Under section 39732 of the Government Code defendant, as a general law city of the sixth class, is given the authority to ‘ 1 (b) Grant franchises for the . . . laying of railroad tracks . . . .” (See also § 37357.) 1
The rule is firmly established that the granting of a franchise by a city or county is a legislative act. (People ex rel. Dean v. Board of Supervisors (1898) 122 Cal. 421, 423 [55 P. 131] ; Truchee & Tahoe T. Road Co. v. Campbell (1872) 44 Cal. 89, 91 ; Fall v. County of Sutter (1862) 21 Cal. 237, 252-253 ; Monarch Cablevision, Inc. v. City Council (1966) 239 Cal.App.2d 206, 210 [2b] [48 Cal.Rptr. 550] ; see also Newsom v. Board of Supervisors (1928) 205 Cal. 262, 271 [270 P. 676].) More specifically, the power given to sixth class cities by Government Code section 39732 (formerly § 862 of the Municipal Corporation Act) to grant railroad franchises is legislative in character. (City of Arcata v. Green (1909) 156 Cal. 759, 763 [106 P. 86] ; South Pasadena v. Los Angeles Terminal Ry. Co. (1895) 109 Cal. 315, 320 [41 P. 1093].)

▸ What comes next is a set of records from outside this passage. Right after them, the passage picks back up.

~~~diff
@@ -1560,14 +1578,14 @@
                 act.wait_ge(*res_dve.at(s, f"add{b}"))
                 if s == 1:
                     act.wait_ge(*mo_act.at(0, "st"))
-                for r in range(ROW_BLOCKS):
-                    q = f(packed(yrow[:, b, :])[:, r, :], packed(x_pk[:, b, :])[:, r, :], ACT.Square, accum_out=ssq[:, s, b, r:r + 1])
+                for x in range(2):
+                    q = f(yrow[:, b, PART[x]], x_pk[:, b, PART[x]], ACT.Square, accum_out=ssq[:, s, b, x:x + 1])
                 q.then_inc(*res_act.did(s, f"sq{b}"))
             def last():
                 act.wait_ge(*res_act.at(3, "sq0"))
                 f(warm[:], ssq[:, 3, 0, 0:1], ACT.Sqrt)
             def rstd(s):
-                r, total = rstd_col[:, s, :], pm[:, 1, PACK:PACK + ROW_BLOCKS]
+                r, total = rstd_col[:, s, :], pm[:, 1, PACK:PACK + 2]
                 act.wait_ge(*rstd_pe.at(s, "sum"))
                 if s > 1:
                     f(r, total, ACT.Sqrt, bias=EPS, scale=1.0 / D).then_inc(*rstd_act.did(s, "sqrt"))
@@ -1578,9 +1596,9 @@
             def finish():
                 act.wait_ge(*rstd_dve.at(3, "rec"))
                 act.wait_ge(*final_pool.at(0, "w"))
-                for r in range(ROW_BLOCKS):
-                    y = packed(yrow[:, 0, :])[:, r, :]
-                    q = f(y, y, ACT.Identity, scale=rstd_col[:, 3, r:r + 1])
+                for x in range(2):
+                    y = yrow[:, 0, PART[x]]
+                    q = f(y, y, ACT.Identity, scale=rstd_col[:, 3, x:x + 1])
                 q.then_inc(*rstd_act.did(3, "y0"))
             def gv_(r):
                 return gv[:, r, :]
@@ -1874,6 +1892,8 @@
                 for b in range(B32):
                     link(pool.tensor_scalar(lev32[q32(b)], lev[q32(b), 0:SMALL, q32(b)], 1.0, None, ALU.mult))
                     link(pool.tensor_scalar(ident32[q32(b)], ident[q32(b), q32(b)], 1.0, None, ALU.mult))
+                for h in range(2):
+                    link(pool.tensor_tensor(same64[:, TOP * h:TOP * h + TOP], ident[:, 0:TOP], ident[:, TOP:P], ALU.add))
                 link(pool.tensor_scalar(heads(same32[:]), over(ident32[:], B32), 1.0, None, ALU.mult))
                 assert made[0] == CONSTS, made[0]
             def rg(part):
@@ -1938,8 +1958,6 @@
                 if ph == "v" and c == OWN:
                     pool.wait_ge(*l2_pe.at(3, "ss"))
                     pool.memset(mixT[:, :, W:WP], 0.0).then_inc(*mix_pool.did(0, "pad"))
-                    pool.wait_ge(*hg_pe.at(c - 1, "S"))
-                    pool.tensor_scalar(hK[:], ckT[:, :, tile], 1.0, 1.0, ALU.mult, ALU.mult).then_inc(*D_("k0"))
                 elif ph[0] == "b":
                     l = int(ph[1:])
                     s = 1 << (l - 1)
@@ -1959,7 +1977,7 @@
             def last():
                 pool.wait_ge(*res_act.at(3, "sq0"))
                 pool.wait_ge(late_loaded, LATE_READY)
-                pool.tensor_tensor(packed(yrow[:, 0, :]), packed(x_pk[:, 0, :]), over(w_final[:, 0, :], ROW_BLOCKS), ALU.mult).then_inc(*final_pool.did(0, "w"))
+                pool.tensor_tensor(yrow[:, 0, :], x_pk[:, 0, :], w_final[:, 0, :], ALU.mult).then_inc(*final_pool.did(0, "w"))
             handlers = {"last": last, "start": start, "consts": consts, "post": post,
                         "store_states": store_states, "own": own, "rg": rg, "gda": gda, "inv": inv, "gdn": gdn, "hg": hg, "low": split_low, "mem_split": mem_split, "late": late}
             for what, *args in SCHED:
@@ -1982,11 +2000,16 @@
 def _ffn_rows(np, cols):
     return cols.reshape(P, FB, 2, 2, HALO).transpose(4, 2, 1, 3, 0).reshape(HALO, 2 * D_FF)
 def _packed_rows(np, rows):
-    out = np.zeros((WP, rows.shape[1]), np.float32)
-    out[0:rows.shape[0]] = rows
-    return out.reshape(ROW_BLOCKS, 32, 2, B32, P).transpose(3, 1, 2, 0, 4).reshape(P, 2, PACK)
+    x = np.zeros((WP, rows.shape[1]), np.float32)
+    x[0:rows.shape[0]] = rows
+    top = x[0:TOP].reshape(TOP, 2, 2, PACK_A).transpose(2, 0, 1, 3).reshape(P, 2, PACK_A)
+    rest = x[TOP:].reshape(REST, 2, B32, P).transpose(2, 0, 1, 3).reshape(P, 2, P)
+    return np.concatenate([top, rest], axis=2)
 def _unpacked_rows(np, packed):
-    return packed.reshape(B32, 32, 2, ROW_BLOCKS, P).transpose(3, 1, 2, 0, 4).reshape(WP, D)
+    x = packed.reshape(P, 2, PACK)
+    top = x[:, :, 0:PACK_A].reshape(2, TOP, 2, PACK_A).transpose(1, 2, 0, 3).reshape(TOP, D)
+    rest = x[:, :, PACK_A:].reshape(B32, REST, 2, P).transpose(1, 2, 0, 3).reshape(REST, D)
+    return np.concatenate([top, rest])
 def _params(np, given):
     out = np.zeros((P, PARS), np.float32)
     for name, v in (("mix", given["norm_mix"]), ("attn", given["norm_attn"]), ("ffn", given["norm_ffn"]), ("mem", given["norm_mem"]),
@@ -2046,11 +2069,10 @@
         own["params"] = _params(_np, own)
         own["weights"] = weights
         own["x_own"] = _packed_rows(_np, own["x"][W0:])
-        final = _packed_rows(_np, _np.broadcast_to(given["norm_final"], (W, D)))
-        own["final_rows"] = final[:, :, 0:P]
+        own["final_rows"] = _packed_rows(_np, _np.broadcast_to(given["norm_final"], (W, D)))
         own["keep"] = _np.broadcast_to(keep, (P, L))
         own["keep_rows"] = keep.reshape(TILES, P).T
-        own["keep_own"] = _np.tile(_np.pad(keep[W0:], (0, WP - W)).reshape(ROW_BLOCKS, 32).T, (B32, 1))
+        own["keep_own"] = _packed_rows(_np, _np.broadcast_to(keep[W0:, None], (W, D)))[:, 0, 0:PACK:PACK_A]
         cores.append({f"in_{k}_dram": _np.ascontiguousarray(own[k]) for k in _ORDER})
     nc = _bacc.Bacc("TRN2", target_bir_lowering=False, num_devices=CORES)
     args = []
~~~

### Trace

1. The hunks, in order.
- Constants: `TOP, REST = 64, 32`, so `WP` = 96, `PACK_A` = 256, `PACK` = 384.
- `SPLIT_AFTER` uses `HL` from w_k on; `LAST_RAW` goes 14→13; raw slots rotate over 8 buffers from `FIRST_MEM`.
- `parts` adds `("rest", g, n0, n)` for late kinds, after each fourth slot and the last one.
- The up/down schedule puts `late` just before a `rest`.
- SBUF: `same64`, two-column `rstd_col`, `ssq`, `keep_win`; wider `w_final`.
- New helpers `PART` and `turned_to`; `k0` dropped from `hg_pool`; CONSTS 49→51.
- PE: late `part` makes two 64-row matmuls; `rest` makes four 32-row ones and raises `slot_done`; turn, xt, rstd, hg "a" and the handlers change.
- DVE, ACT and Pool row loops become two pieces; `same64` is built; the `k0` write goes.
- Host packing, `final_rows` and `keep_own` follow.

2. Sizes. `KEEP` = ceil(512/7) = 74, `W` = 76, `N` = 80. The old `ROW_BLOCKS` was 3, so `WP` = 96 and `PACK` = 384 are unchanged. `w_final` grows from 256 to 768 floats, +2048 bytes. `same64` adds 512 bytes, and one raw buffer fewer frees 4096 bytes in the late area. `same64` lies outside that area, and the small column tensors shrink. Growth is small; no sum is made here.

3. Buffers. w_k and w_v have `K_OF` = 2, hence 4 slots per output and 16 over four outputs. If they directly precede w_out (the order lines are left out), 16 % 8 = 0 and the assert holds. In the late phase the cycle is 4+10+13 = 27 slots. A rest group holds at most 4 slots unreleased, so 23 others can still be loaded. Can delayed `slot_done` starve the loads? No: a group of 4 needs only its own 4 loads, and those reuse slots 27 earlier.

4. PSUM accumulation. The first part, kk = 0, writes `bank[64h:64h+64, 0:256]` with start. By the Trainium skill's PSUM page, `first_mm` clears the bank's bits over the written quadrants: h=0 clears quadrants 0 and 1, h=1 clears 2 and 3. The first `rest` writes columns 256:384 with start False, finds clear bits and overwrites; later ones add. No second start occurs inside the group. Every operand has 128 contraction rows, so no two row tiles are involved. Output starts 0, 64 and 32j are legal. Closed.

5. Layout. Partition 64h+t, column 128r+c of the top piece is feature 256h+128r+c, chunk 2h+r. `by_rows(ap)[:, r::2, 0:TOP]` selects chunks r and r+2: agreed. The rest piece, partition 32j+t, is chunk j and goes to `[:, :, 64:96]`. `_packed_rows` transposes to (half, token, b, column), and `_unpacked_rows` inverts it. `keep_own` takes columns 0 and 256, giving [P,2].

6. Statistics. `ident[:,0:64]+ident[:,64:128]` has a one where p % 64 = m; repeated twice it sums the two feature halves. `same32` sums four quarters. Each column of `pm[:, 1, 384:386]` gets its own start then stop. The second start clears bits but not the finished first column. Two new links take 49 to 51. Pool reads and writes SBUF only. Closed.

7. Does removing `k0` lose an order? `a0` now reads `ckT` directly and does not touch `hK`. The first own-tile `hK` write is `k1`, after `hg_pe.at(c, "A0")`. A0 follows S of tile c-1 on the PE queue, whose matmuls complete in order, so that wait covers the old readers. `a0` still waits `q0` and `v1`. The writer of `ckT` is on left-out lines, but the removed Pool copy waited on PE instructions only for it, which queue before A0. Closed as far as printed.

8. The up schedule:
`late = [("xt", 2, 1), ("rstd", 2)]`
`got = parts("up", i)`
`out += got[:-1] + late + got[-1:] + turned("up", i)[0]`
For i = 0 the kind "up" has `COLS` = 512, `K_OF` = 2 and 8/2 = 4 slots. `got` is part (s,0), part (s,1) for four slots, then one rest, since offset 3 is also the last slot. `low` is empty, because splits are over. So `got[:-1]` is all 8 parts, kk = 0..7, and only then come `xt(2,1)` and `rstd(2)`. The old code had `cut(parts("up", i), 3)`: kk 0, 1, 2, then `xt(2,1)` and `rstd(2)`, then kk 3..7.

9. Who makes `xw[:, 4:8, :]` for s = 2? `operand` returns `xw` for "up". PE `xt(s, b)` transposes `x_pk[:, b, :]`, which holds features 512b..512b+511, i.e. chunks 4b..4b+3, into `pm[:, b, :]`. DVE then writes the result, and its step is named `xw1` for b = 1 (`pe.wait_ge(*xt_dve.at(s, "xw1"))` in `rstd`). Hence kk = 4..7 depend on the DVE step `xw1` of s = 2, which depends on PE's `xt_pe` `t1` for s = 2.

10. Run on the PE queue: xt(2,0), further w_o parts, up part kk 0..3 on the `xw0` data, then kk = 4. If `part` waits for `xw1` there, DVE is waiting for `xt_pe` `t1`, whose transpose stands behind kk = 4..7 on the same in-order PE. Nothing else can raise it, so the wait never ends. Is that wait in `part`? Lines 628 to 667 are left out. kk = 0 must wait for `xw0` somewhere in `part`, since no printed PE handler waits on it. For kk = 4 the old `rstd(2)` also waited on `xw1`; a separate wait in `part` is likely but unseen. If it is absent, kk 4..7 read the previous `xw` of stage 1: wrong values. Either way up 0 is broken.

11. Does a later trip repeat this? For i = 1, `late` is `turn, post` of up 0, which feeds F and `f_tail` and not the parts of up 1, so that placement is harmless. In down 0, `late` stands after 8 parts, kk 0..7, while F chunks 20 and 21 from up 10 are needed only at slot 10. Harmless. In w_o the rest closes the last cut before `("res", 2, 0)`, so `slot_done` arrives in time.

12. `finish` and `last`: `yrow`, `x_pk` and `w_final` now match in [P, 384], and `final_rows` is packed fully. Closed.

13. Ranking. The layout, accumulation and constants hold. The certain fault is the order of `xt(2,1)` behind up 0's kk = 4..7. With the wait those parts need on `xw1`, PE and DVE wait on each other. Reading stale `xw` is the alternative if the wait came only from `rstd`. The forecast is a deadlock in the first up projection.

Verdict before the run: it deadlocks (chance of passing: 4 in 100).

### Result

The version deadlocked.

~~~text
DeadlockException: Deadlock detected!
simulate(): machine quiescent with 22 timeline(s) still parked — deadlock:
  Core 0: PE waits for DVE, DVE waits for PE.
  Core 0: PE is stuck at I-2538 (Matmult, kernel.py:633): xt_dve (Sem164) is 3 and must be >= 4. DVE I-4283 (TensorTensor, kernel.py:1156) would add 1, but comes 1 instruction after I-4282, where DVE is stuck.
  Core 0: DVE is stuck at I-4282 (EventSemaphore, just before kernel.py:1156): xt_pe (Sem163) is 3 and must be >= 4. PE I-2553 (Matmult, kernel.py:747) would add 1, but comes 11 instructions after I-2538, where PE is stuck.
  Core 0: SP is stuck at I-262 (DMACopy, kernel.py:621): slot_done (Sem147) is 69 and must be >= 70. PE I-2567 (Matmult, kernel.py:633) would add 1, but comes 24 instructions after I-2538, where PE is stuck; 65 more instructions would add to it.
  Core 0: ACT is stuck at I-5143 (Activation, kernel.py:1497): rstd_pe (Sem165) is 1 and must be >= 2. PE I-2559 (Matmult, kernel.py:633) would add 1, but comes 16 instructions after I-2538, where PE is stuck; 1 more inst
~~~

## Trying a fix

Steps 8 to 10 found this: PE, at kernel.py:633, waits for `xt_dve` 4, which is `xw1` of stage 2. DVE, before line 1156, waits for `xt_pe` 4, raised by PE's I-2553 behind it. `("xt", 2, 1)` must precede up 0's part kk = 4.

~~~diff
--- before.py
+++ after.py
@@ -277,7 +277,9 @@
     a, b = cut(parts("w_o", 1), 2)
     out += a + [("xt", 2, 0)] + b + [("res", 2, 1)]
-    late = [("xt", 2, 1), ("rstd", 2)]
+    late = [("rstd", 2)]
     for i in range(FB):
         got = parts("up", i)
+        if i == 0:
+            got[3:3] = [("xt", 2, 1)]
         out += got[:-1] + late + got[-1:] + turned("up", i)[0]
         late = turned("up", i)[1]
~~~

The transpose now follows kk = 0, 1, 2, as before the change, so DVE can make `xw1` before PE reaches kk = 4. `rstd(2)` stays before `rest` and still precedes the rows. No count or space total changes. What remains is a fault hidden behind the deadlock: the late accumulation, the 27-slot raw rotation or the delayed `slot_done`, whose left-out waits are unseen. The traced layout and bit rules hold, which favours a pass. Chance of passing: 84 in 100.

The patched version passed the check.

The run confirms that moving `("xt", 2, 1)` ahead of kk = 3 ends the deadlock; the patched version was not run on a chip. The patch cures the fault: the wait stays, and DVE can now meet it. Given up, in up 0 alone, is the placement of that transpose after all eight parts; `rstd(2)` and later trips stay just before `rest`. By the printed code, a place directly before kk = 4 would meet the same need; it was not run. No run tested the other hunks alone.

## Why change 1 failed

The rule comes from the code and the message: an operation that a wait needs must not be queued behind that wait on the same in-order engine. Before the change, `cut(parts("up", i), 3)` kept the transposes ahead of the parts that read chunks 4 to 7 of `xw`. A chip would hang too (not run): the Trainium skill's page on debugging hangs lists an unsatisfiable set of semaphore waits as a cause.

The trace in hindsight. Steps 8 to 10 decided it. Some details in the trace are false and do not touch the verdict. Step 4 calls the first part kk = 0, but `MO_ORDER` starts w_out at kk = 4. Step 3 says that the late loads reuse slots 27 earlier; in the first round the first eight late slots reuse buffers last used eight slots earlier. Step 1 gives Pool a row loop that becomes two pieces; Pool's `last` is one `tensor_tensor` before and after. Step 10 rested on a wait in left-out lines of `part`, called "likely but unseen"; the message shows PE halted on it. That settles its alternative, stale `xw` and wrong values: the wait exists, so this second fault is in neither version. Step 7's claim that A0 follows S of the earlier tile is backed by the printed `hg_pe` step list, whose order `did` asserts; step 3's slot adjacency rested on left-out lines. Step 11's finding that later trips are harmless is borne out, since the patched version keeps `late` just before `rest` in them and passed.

Equally well established are the principles that the powers of initiative and referendum which the people reserved to themselves under section 1 of article IV of the Constitution of this state are to be afforded a liberal construction in favor thereof (Blotter v. Farrell (1954) 42 Cal.2d 804, 809 [3] [270 P.2d 481] ; Hunt v. Mayor & Council of City of Riverside (1948) 31 Cal.2d 619, 628 [5] [191 P.2d 426] ; Collins v. City & County of San Francisco (1952) 112 Cal.App.2d 719, 729 [13a] [247 P.2d 362]), and that such powers apply to acts *669 which are legislative in nature. (Johnston v. City of Claremont (1958) 49 Cal.2d 826, 837 [11] [323 P.2d 71] ; Housing Authority v. Superior Court (1950) 35 Cal.2d 550, 557 [5] [219 P.2d 457] ; Kleiber v. City & County of San Francisco (1941) 18 Cal.2d 718, 722 [117 P.2d 657] ; Hopping v. Council of City of Richmond (1915) 170 Cal. 605, 611 [150 P. 977].)
Plaintiffs contend, however, that in granting the spur track franchise here involved defendant’s city council performed only an administrative act. Executive or administrative acts are not subject to the power of referendum. (Simpson v. Hite (1950) 36 Cal.2d 125, 132-134 [222 P.2d 225] ; Housing Authority v. Superior Court, supra, 35 Cal.2d 550, 557.)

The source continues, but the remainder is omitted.